Sunday, September 8, 2013

Memanfaatkan Politik “Blusukan” Dalam Menyambut Pesta Demokrasi 2014

Perayaan pesta demokrasi di Indonesia bisa dikatakan tinggal menghitung hari lagi proses pelaksanannya. Para bakal caleg, capres dan cawapres yang siap bertarung dalam pentas pemilu yang akan datang ini pun terlihat cukup sibuk untuk membenahi diri di satu sisi, serta berusaha keras untuk mengembalikan citra partainya masing-masing di tengah-tengah kepungan hujatan enteh itu yang datang dari kalangan masyarakat, aktivis, LSM dll disisi yang lainnya. Tujuannya tidak lain adalah untuk meyakinkan serta menarik perhatian dan hati masyarakat agar bisa melihat mereka sebaga seorang pahlawan yang siap hadir dalam kesengsaran rakyat dan berusaha memberikan jalan keluar bagi kesengsaraan tersebut. 
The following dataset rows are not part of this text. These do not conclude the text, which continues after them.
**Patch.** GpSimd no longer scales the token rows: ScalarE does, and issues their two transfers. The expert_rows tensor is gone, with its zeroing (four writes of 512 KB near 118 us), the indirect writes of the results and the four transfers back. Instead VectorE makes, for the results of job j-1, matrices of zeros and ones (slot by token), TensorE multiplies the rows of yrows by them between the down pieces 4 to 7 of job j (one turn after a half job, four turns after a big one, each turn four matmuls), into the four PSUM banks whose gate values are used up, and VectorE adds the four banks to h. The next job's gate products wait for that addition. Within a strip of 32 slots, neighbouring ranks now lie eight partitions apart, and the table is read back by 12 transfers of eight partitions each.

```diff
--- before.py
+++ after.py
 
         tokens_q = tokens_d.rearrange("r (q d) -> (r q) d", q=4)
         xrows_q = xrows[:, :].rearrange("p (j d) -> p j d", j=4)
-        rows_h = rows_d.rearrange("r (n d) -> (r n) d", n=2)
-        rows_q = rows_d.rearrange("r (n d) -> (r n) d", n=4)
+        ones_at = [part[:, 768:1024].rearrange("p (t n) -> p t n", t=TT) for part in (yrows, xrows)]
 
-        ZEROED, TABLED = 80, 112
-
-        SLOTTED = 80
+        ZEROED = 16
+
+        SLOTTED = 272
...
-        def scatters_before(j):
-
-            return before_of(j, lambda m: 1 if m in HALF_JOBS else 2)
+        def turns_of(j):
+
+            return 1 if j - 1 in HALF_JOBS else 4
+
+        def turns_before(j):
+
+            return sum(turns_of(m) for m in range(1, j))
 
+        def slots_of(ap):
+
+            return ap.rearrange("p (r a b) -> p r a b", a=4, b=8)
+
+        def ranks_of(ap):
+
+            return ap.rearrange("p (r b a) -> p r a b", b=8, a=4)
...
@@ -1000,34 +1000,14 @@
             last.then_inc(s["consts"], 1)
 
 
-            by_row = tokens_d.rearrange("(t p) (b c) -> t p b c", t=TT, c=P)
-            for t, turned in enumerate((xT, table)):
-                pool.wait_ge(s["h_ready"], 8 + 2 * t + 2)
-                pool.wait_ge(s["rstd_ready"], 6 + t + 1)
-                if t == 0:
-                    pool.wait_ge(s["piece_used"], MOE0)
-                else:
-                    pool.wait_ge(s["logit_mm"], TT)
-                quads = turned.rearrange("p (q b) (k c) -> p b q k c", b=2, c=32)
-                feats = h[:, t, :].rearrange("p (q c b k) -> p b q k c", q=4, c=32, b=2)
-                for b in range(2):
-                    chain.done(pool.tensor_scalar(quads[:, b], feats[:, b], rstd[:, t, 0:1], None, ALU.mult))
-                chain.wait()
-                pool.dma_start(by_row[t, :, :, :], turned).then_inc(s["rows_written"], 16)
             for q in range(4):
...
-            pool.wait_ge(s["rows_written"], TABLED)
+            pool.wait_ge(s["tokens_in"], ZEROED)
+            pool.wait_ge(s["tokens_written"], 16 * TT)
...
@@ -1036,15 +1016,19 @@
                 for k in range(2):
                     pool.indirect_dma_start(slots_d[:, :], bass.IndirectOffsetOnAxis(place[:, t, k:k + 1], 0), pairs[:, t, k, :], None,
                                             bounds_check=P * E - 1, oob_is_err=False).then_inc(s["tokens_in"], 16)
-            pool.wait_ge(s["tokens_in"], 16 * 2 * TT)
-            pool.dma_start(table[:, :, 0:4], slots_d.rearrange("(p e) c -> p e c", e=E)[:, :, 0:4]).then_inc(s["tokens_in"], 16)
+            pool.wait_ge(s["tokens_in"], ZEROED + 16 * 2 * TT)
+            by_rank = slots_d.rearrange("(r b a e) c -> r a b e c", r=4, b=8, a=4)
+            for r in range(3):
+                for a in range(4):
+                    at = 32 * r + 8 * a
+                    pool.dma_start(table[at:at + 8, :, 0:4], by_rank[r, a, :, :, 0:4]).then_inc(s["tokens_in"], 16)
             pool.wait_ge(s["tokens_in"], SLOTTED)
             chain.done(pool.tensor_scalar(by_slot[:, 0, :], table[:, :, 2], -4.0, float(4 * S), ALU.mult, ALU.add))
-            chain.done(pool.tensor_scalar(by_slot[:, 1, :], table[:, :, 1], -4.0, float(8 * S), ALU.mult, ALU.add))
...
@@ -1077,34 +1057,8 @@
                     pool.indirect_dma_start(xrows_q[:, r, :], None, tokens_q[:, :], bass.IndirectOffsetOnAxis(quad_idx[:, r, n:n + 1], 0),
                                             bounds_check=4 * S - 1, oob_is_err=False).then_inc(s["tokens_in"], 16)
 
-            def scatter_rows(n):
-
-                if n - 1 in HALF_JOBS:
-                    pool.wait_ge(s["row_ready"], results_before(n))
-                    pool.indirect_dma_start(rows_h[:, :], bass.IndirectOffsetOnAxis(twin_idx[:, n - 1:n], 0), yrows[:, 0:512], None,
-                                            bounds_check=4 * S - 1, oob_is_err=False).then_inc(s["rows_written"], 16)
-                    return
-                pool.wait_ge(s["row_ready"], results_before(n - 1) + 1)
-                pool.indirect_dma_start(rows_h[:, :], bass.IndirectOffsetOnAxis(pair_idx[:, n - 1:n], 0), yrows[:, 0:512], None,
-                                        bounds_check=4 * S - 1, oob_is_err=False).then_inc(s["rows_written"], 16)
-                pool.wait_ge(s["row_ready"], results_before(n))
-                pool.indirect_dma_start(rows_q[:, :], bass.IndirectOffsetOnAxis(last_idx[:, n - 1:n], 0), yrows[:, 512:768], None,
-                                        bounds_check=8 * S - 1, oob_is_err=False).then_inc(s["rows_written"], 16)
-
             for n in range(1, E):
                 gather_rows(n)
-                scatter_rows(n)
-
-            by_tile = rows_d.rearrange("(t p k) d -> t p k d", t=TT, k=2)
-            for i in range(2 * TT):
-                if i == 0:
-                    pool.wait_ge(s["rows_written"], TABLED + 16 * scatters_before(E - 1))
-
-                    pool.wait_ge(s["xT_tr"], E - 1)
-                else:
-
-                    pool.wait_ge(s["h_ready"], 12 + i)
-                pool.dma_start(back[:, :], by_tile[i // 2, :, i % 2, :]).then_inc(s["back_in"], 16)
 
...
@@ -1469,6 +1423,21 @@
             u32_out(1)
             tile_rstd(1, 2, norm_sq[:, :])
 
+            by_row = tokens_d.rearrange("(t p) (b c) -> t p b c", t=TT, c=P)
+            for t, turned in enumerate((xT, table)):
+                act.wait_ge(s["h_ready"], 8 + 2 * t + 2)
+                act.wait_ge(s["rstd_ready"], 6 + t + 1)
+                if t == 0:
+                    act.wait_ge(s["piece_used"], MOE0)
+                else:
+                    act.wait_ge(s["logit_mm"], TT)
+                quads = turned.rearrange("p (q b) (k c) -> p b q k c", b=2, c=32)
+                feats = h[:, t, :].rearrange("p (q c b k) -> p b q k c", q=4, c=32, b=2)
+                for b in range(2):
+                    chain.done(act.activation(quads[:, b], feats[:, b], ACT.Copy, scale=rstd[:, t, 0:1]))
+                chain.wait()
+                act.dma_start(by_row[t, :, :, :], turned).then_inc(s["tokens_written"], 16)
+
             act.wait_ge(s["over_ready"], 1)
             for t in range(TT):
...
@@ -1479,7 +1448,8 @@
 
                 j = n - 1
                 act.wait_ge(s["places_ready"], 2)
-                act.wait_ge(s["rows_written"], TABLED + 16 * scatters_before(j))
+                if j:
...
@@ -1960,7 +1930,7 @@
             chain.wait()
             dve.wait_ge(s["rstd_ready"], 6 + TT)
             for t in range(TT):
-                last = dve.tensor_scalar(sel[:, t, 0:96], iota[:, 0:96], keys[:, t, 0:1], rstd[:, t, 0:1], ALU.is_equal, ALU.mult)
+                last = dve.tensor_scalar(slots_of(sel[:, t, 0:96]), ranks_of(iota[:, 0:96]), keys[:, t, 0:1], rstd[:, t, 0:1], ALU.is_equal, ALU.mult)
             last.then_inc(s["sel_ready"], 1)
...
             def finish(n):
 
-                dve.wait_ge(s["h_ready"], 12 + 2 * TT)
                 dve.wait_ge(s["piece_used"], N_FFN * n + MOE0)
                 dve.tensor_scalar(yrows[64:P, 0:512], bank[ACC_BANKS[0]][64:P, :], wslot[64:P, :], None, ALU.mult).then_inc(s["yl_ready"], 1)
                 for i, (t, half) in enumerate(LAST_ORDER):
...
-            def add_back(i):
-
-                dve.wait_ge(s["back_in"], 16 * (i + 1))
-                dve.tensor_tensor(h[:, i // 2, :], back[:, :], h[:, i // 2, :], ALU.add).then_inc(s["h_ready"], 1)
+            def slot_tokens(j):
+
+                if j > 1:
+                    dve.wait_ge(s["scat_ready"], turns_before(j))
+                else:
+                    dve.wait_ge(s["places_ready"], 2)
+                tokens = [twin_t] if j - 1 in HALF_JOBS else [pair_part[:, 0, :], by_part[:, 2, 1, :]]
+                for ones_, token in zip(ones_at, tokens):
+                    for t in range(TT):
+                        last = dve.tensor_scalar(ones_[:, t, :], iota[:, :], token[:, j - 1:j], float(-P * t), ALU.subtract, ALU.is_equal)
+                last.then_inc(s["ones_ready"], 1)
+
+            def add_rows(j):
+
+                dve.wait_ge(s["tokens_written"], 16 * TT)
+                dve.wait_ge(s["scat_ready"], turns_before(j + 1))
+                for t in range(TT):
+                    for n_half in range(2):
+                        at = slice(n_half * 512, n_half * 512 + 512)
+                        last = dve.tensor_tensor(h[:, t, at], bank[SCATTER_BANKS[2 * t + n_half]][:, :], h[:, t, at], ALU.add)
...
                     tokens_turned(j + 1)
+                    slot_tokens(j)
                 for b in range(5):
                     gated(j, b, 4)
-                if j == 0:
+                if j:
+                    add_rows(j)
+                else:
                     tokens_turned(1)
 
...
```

Mendekati pemilu 2014 salah satu strategi yang dilakukan oleh bakal caleg, capres dan cawapres untuk memikat hati rakyat adalah dengan terjun langsung ke masyarakat entah itu dengan cara dengan motif melakukan kunjungan dan lain sebagainya. Dengan kunjungan seperti ini tentu yang mereka harapkan tidak lain adalah agar mereka bisa lebih dekat lagi dengan masyarakat secara langsung, karena hanya dengan begitu mereka akan lebih cepat dikenali. Upaya seperti inilah yang kemudian di kenal dengan istilah yang cukup trend di jaman sekarang dengan sebutan “blusukan”. 

Bagi para pembaca portal berita Onlaine tentu tentu tidak akan terkejut lagi ketika menyaksikan salah satu Partai Politik (Parpol) peserta pemilu yang pemimpinnya justru menghimbau para bakal Caleg usungan parpolnya sendiri untuk sering-sering melakukan “Blusukan” kepada masyarakat. 
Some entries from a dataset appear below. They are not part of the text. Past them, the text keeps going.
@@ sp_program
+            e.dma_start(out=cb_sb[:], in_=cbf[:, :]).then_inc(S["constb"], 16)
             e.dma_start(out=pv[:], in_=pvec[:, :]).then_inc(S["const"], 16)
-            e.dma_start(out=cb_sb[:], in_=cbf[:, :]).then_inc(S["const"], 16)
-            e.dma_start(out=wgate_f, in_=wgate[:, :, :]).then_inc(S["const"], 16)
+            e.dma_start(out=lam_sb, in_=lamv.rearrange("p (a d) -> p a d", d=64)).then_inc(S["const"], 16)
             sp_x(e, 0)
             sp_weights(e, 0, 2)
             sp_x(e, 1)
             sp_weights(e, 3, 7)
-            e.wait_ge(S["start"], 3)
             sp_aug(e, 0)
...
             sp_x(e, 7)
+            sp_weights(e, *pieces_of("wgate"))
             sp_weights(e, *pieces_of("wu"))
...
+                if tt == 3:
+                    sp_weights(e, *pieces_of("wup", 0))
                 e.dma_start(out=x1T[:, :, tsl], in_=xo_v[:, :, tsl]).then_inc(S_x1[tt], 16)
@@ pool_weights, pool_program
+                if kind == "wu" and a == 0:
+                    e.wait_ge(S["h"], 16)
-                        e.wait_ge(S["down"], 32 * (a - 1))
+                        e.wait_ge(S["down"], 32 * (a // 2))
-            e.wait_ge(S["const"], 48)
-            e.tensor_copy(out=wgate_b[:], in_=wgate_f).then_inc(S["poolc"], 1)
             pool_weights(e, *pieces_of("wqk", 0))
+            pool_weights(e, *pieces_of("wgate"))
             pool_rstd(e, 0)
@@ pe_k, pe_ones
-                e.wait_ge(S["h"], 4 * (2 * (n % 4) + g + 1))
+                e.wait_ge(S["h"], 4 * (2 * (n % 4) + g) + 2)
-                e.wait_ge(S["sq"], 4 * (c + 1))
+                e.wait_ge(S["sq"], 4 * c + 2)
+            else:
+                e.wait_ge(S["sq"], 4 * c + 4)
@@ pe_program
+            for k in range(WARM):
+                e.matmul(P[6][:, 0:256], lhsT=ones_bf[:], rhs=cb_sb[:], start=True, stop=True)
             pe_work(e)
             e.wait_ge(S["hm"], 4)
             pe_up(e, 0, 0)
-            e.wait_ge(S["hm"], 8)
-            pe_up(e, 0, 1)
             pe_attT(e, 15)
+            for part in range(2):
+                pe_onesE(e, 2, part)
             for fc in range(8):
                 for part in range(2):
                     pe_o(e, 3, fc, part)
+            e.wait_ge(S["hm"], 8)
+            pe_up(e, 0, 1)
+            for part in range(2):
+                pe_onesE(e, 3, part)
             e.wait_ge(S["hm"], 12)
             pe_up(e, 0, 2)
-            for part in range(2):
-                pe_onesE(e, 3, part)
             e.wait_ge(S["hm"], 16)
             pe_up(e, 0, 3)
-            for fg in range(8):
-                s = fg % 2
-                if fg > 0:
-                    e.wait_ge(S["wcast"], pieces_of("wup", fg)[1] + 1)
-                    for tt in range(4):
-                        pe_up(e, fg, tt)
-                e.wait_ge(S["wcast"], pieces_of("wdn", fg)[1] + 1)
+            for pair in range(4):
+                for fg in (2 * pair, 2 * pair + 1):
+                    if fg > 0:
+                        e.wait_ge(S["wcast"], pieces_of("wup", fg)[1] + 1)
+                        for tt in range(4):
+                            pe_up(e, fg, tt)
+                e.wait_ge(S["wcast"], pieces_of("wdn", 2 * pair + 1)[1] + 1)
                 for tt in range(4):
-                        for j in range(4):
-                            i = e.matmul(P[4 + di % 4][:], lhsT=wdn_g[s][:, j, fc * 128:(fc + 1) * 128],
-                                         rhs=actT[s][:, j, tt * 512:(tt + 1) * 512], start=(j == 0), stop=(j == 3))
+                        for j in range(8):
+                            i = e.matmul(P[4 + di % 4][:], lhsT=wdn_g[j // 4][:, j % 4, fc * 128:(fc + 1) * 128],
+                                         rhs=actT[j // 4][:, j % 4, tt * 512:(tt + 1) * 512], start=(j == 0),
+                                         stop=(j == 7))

Terdapat beberapa faktor mengapa para bakal caleg, capres dan cawapres melakukan hal yang demikian. Bisa jadi, disamping dana kampanye mau pun pribadi yang mereka dapatkan tidak cukup untuk memenuhi kebutuhan peralatan kampanye seperti Baliho, pamflet dan lain sebagainya, bisa juga karena hanya sekedar ingin melakukan pencitraan diri agar dapat terkesan merakyat di hadapan khalayak. Atau tidak mustahil juga jika di katan bahwa mereka melakukannya dengan tulus tanpa syarat apa pun kecuali ingin melihat langsung kondisi kesengsaraan hidup masyarakat dan siap untuk memberikan perubahan yang tidak hanya stak pada tataran konsep tetapi dapat dibuktikan secara langsung dalam praksisnya di lapangan. 

Memang tidak ada salahnya jika para caleg, capres dan cawapres melakukan hal yang demikian adanya. Karena tidak bisa dipungkiri juga bahwa suksesi kepemimpinan di negara kita ini bisa dibilang terus dan akan terus berlanjut dan kita wajib untuk memilih seorang pemimpin yang benar-benar berjiwa pemimpin, bertanggungjawab, adil, beriman dan berakhlak. Semua orang memiliki kebebasan serta potensi untuk memimpin negara kita yang tercinta ini jika dan hanya jika meraka bisa memenuhi syarat-syarat atau aturan yang ada dan berlaku didalamnya. 

Namun hal yang perlu diperhatikan dan menuntut kita harus kritis menelaahnya adalah pertanyaan, apakah semuanya bisa selesai hanya pada tataran melakukan kunjungan semata? Jika tidak, maka untuk apa kunjungan itu dilakukan jika ia hanya bersifat momentuman? 

Saya masih sangat yakin dan percaya bahwa, calon pemimpin kita tentu sudah memiliki berbagai macam strategi untuk membenahi negara kita yang sudah carut-marut ini, yang tentunya sudah siap untuk di aplikasikan ke wilayah praksis ketika mereka sudah berada di tampuk kekuasaan. Ini tentu merupakan niat serta upaya yang baik yang patut untuk kita berikan apresiasi terhadapanya. Ironisnya, terkadang niat serta upaya yang cukup baik ini sering kali dilakukan dengan cara-cara yang justru membuat para peramu strateginya senantiasa menjauh dari tujuan baik tersebut. Dan ini bukanlah sebuah pemandangan yang baru lagi ketika di kaitkan dalam konteks perpolitikan di indonesia. 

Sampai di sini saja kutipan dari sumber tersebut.